"I'll leave the research to you and Dana for now." She shrugged. "I've got some other trails to follow."
"Such as?"
"Logic. Goddesses. There are a couple of New Age shops in the area. I'm going to check them out. Then there's the painting. I'm going to find out who painted that portrait, see what else he or she has done, and where those paintings might be. Who owns them, how they acquired them. I need to take another trip up to Warrior's Peak, have another talk with Pitte and Rowena, and get another look at that painting. A better look."
"I'll go with you. There's a story here, Malory. This could be a huge scam, which would make it big news and my duty to report it."
She stiffened up. "You don't have any proof that Rowena and Pitte aren't legitimate—possibly loony, yes, but not crooks."
"Easy." He held up a hand for peace. "I'm not writing anything until I have all the facts. I can't get all the facts until I meet all the players. I need an entree to that house. You're it. In exchange you get the benefit of my keen investigative skills and dogged reporter's determination. I go with you, or I talk Dana into taking me up there."
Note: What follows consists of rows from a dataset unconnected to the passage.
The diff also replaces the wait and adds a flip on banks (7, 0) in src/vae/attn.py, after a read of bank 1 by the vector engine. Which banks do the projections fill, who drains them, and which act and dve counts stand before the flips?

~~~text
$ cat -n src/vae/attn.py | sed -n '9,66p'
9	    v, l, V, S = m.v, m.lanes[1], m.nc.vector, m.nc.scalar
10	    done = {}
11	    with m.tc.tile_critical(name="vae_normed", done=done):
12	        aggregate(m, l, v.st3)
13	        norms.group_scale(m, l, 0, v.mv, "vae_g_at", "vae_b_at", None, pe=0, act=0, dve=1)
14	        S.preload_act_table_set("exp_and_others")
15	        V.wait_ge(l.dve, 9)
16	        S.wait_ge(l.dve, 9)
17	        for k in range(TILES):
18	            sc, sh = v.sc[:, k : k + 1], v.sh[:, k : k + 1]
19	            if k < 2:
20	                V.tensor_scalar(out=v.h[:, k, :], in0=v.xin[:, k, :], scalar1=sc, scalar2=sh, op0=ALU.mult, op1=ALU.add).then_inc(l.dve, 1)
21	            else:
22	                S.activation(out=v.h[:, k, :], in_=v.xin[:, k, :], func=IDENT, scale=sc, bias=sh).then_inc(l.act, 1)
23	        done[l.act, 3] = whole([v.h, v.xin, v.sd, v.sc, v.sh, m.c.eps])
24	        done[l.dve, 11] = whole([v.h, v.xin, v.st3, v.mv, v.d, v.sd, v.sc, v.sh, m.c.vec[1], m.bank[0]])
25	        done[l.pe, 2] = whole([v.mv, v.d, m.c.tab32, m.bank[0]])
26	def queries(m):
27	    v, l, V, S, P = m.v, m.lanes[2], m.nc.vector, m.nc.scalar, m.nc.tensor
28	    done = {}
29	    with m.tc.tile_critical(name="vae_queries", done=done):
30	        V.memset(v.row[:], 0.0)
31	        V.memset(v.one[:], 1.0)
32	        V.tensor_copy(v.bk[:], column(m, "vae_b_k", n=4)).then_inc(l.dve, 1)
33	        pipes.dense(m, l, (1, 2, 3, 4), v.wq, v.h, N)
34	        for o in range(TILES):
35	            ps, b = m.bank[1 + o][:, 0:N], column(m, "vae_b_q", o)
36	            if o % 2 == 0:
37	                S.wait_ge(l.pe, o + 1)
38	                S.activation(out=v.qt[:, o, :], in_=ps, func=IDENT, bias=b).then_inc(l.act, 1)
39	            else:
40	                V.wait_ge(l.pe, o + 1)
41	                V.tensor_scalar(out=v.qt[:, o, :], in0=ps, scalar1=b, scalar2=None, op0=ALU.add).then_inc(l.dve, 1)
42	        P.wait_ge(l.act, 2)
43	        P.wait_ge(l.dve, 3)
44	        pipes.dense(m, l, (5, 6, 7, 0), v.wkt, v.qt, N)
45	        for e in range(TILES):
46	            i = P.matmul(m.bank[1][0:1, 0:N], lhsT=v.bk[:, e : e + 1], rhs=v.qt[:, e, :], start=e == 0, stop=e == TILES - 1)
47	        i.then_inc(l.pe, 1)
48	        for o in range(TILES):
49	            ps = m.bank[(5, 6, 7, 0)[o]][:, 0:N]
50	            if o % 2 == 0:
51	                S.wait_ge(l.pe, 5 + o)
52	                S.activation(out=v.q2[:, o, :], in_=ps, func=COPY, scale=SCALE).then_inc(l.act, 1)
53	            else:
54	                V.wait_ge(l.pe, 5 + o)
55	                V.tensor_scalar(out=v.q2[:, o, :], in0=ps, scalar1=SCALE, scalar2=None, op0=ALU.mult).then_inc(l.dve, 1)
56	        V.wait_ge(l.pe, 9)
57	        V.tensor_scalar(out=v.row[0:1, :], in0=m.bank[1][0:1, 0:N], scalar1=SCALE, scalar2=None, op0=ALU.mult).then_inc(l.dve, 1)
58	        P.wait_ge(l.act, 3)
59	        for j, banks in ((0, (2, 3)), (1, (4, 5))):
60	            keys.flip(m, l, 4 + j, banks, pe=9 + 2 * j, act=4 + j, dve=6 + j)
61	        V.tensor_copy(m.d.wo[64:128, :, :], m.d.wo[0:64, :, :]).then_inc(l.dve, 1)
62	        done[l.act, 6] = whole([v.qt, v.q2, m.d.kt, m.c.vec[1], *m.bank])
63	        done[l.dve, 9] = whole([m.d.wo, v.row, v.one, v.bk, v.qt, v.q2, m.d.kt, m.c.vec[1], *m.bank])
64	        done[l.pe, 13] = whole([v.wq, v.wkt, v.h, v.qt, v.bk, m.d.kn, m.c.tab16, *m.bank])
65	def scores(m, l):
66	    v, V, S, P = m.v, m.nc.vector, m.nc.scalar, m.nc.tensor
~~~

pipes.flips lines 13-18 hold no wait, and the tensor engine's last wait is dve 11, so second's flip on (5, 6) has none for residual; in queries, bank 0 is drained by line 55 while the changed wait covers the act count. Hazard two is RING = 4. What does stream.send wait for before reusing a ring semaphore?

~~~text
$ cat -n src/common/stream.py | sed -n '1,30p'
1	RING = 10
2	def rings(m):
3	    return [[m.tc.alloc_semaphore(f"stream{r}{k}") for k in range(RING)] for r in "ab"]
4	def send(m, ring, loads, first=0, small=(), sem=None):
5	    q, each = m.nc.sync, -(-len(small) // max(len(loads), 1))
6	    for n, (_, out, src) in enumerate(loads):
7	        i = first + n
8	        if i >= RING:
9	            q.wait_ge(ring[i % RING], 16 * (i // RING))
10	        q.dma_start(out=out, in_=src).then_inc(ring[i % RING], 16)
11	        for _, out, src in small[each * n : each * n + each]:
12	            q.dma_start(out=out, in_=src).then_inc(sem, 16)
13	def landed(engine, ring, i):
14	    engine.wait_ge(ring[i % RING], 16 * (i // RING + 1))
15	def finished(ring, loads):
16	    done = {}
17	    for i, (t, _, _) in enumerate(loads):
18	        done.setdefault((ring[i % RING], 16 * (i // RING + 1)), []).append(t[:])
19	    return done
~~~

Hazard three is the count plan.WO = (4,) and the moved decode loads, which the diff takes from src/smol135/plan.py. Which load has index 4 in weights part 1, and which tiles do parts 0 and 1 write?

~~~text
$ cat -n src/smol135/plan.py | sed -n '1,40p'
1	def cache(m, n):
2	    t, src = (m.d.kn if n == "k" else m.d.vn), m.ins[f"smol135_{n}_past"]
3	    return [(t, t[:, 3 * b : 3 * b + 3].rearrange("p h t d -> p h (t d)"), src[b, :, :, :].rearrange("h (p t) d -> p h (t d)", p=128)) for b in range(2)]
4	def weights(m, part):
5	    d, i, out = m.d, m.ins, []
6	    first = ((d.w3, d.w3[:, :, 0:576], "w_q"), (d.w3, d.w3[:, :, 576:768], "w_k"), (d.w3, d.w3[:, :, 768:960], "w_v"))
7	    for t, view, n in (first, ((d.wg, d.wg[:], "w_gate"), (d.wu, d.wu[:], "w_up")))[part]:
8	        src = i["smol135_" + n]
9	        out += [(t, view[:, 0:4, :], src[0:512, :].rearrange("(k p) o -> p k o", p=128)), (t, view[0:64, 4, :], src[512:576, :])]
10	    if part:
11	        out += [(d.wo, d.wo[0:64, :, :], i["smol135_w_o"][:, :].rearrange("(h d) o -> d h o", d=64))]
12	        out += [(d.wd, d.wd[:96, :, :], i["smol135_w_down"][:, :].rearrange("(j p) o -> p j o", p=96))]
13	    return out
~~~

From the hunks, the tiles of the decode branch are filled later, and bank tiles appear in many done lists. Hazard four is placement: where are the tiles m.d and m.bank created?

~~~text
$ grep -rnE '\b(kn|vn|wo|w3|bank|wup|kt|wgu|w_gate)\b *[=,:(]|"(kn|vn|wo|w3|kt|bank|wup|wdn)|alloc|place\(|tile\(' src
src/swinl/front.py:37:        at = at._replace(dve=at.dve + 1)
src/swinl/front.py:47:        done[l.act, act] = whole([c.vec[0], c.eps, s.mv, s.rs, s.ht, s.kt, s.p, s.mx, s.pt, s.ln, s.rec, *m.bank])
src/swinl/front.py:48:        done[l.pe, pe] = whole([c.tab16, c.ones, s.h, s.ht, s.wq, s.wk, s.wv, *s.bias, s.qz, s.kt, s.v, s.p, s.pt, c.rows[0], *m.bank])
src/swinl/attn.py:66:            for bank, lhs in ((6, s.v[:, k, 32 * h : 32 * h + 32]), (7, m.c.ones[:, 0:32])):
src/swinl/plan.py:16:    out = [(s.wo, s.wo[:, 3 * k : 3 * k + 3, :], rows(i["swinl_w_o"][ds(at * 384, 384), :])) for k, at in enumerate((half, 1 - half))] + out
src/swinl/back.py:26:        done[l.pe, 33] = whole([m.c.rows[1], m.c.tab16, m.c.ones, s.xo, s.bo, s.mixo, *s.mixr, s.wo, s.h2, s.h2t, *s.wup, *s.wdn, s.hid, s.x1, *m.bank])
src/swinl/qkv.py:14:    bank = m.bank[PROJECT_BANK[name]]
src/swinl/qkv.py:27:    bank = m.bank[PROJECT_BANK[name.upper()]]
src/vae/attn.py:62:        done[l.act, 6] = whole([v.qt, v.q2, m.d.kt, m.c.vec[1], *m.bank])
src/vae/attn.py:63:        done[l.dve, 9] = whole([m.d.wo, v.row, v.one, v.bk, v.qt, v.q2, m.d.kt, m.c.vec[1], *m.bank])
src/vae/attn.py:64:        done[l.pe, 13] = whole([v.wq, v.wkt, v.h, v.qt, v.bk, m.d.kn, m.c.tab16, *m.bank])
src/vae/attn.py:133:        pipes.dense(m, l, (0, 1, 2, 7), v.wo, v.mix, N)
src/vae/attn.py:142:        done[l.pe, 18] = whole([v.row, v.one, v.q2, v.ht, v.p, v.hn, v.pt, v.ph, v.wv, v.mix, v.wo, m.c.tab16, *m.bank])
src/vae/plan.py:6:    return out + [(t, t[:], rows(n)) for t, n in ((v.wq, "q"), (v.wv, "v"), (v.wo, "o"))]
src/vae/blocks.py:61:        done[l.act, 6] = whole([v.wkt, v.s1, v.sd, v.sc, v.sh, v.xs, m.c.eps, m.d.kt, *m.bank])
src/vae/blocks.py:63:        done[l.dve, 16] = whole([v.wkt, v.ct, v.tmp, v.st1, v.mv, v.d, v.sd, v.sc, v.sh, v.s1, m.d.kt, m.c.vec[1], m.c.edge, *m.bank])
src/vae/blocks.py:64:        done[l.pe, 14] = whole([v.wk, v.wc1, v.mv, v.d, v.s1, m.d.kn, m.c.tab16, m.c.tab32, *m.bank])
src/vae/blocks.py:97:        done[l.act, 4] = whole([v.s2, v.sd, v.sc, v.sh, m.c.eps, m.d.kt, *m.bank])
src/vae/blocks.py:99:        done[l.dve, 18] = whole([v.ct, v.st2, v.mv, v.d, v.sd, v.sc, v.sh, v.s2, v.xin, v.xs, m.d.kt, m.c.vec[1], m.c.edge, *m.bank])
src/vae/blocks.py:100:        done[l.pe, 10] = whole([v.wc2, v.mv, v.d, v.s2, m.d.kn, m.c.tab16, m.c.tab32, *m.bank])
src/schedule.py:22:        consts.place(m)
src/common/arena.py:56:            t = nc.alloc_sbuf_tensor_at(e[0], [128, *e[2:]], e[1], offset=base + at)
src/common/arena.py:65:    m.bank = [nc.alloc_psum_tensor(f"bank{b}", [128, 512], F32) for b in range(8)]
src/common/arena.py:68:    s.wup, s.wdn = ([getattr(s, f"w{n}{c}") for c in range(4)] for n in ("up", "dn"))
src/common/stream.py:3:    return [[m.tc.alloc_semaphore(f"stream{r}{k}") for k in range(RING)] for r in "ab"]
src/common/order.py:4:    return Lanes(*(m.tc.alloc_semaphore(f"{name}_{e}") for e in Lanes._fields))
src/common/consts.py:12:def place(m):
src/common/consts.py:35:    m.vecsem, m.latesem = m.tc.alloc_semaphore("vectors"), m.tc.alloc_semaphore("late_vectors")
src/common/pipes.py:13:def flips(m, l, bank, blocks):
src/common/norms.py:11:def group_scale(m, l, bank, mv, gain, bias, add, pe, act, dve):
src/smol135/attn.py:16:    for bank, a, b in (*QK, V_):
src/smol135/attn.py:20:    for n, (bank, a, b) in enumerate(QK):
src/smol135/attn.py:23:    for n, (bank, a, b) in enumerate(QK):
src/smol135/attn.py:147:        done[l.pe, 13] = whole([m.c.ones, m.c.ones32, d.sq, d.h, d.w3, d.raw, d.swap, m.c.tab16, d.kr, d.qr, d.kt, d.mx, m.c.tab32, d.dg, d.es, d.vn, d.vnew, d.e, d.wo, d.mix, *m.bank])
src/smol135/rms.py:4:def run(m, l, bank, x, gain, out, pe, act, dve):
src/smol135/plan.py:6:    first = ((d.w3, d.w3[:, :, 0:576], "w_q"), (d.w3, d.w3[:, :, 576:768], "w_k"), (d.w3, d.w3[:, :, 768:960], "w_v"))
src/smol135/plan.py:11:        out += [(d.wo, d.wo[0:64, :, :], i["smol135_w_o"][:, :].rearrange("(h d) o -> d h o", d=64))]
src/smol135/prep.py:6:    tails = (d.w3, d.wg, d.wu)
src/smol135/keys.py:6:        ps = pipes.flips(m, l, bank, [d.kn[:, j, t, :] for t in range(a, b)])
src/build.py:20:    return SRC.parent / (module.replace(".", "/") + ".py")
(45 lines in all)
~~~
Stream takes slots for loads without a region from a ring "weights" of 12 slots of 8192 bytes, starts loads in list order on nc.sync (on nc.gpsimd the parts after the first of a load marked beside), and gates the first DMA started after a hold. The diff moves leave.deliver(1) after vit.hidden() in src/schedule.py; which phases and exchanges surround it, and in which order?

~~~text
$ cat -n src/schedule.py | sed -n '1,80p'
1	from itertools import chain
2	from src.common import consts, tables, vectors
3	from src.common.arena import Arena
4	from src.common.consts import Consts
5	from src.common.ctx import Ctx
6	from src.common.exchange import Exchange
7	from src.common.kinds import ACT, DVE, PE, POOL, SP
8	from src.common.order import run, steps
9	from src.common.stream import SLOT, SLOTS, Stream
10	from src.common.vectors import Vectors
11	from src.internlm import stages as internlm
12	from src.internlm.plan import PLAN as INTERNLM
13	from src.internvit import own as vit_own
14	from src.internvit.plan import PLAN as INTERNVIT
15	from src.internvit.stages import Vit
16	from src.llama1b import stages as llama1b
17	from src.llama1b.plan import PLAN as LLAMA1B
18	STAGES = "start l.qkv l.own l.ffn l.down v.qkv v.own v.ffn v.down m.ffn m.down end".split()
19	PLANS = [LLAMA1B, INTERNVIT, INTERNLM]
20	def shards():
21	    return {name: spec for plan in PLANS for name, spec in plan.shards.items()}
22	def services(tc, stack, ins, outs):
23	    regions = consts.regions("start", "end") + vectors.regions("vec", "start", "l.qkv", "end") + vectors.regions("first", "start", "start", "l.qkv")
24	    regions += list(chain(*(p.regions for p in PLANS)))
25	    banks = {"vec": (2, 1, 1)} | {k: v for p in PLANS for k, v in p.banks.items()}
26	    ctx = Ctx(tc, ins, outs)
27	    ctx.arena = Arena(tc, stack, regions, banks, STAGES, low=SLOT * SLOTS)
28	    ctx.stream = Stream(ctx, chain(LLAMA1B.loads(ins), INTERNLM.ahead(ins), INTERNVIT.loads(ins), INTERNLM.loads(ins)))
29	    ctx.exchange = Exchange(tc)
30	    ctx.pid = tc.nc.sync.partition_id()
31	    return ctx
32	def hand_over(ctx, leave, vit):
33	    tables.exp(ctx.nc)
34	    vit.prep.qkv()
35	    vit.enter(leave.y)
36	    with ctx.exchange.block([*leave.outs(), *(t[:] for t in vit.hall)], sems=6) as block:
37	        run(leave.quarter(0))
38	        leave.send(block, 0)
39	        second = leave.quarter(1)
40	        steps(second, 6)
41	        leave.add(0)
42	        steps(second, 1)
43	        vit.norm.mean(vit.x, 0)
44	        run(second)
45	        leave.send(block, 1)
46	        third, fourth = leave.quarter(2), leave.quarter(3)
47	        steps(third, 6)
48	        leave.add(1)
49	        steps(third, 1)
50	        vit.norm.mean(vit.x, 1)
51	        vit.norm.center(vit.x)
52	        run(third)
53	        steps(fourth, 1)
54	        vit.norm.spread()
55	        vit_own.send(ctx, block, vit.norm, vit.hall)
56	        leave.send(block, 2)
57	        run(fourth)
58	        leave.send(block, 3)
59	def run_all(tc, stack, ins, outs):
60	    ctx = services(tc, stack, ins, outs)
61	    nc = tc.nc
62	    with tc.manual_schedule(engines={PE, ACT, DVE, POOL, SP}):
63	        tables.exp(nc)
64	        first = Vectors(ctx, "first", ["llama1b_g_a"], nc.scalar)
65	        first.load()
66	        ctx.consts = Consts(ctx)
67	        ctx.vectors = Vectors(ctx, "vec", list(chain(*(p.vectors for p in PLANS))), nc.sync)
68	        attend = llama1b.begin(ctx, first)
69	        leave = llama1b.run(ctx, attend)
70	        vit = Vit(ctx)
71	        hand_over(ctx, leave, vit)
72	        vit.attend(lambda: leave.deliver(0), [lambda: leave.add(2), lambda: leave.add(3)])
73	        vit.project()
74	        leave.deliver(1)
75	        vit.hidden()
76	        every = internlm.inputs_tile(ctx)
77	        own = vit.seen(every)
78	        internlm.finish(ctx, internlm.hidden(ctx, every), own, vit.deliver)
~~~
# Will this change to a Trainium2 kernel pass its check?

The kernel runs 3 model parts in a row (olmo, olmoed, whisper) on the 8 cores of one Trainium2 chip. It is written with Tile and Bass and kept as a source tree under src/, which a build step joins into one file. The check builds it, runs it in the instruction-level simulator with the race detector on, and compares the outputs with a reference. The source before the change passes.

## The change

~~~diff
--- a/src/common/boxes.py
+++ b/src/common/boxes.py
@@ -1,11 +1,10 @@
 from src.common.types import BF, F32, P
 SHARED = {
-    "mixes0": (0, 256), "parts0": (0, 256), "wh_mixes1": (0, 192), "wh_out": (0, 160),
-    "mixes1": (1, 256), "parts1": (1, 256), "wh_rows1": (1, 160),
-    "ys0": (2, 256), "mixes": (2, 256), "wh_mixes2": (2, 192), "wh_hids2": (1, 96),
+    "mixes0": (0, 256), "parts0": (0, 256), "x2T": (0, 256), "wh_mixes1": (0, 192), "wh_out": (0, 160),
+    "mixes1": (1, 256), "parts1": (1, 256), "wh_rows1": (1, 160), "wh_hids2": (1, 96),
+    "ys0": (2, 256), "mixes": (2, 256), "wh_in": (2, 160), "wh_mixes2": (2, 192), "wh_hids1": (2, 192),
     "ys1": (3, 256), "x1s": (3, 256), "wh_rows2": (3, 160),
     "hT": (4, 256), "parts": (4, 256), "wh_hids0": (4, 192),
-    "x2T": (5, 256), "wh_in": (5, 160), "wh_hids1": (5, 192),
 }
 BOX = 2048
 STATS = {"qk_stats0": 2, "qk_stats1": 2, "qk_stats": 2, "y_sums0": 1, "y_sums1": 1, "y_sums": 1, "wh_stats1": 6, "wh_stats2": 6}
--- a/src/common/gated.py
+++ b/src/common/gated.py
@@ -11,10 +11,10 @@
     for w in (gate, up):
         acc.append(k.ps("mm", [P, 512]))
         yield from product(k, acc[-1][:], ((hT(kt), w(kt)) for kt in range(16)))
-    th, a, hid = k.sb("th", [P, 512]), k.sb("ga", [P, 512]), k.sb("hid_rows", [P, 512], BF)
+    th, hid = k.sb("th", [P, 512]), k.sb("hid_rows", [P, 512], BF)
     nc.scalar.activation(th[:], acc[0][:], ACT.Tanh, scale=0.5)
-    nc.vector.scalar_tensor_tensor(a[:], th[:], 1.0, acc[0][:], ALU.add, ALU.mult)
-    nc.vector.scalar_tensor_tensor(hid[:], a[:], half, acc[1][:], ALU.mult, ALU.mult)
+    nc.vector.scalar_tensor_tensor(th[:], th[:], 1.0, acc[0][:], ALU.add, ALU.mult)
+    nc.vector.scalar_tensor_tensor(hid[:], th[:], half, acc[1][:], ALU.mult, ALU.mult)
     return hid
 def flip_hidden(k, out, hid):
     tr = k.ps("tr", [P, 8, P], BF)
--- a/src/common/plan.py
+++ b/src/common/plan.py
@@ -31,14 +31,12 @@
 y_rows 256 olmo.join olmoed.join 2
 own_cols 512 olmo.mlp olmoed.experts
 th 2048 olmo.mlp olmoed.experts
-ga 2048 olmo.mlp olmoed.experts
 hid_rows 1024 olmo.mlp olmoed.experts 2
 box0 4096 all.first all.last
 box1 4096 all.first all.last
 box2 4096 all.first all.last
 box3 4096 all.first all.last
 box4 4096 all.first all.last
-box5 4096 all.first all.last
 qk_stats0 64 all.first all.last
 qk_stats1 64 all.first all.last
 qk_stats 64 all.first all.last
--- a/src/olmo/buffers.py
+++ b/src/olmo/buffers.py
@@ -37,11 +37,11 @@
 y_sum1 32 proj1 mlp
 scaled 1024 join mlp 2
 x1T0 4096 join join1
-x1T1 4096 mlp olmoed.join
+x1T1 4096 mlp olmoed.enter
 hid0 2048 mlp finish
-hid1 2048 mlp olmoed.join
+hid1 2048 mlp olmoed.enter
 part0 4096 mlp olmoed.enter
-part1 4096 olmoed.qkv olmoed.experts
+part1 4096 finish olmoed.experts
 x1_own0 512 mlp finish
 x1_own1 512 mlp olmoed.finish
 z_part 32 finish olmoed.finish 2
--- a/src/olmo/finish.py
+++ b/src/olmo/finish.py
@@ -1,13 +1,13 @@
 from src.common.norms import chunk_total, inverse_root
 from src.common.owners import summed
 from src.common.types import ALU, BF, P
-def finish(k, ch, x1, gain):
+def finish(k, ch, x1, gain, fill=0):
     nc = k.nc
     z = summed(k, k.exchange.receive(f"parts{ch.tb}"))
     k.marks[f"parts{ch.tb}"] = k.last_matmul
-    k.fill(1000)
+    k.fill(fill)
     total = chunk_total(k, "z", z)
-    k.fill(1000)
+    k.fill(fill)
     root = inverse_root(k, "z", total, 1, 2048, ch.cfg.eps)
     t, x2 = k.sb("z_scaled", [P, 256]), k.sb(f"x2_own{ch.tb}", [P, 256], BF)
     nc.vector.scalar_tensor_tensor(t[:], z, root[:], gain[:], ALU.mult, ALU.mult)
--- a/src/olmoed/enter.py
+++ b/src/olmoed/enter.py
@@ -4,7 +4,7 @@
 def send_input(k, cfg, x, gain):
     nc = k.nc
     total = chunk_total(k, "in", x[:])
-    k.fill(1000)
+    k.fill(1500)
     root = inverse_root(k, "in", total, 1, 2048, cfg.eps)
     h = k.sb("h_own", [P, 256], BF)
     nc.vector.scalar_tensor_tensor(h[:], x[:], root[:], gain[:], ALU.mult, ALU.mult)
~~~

She tapped a finger on the table while she considered her options. "They might not talk to you. In fact, they may not like it that we've brought you into this, even on a peripheral level."
"Leave that part to me. Getting into places where I'm not wanted is part of my job description."
"Is that how you got into my apartment last night?" "Ouch. Why don't we run up there tomorrow morning? I can pick you up at ten."
"All right." What harm could it do to have him along?
"There’s no need to walk me all the way to the door," Malory said as they approached her apartment building.
"Sure there is. I'm just an old-fashioned guy."
"No, you're not." She muttered it as she opened her purse for her key. "I'm not asking you in."
"Okay."
She slanted him a look as they stepped up to the door. "You say that like you're an affable, easygoing man. You're not that, either. It's a ploy."
He grinned. "It is?"
"Yes. You're stubborn and pushy and more than a little arrogant. You get away with it because you put on that big, charming smile and that I-wouldn't-hurt-a-fly demeanor. But they're just tools to help you get what you want."
"God, you see right through me." Watching her, he twirled a lock of her hair around his finger. "Now I either have to kill you or marry you."
"And being appealing on some screwy level doesn't make you less annoying. Therein lies the flaw."
At those words he caught her face in his hands and crushed his lips enthusiastically to hers. The heat shot straight up from her belly and seemed to burst out the top of her head.
"Neither does that," she managed. She shoved her key in the lock, pushed the door open. Then shut it in his face. Half a beat later, she yanked it open. "Thanks for dinner."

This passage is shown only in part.